Sieger und Verlierer. Jeder hat sein Bestes gegeben. Das siegreiche Fahrzeug: ein Audi R8 LM, der mit dem großen Heckflügel. Zu den Verlierern zählt der MINI E. Obwohl BMW mit dem Verlauf des Rennens und der Leistung des hier eingesetzten MINI E trefflich Werbung machen könnte: das Rennfahrzeug war mehr fast 300 Kilometer mit elektrischem Antrieb "am Stück" unterwegs gewesen. Das hat das Original, das für die Produktion - irgendwann mal - vorgesehene Fahrzeug (auch im Versuch!) noch nie geschafft. - Auch wichtig: Man hat dieses Mal "ehrlich" verloren.

Wird der Sieg beim "richtigen" 24-Stunden-Rennen im nächsten Jahr auf der Nürburgring-Nordschleife auch "ehrlich" sein? - Ich fahre nachdenklich nach Hause. -

Ist der MINI-Sport heute ehrlicher als der "große Sport?

Zumindest kenne ich noch ehrliche, ganz normale Motorsportler und Rennfahrer. Wie z.B. Frank Biela, der nach der Siegerehrung schnell eine Zigarette aus der Packung zieht, um sich nach draußen zu verdrücken, damit er rauchen kann. Ich kenne Frank so seit Jahrzehnten. Im Vorbeigehen erkennt er mich, schüttelt mir mit einem "Hallo" die Hand und erkundigt sich nach meinem Bruder. - Welchen Bruder? - Ich habe vier davon. - Er habe Armin vermisst, sagt er. Und ich antworte, dass der für solche Rennen noch zu jung ist.

Frank kommt fast ins Stolpern. Ich sehe, dass er versucht sich zu erinnern, wie alt mein Bruder Armin nun ist. - Ganz ruhig Frank! - Armin ist jetzt 54. - Und immer noch richtig schnell. Mit richtigen Rennfahrzeugen auf der richtigen Nordschleife.

Aber Frank hat inzwischen nicht nur fünf Mal "Le Mans" gewonnen, sondern nun auch zum ersten Mal ein MINI-24-Stunden-Rennen am Nürburgring.
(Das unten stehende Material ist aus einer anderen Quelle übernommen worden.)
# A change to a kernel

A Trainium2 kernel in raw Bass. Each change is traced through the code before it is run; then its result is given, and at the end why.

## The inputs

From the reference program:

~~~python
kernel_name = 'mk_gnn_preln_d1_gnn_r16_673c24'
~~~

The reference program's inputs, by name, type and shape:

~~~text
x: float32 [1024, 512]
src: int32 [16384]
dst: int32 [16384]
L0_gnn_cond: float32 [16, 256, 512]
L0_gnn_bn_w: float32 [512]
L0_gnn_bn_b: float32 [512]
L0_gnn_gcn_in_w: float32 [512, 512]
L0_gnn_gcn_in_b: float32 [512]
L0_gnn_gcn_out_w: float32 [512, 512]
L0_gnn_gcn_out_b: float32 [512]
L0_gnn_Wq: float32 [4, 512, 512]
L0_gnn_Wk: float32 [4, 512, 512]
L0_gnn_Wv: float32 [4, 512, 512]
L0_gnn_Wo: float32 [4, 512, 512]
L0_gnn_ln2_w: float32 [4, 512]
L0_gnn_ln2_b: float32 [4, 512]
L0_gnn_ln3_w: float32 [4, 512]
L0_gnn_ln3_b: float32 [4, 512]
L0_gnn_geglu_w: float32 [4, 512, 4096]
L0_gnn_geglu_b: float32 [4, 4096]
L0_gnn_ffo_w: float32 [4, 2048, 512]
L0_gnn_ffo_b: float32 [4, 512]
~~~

Auf der "Südschleife". Die man sonst auch vergessen würde.

Ossi Kragl sei Dank!
MK/Wilhelm Hahne
Fast vergessen: Das Siegerteam mit dem Audi R8 LM war von den 24 Stunden "nur" 23 Stunden in Bewegung unterwegs. Rund 1 Stunde hat man gebaut, war "abgeflogen", hat gestanden. - Man kann diese "Standzeiten" noch optimieren. - Im nächsten Jahr?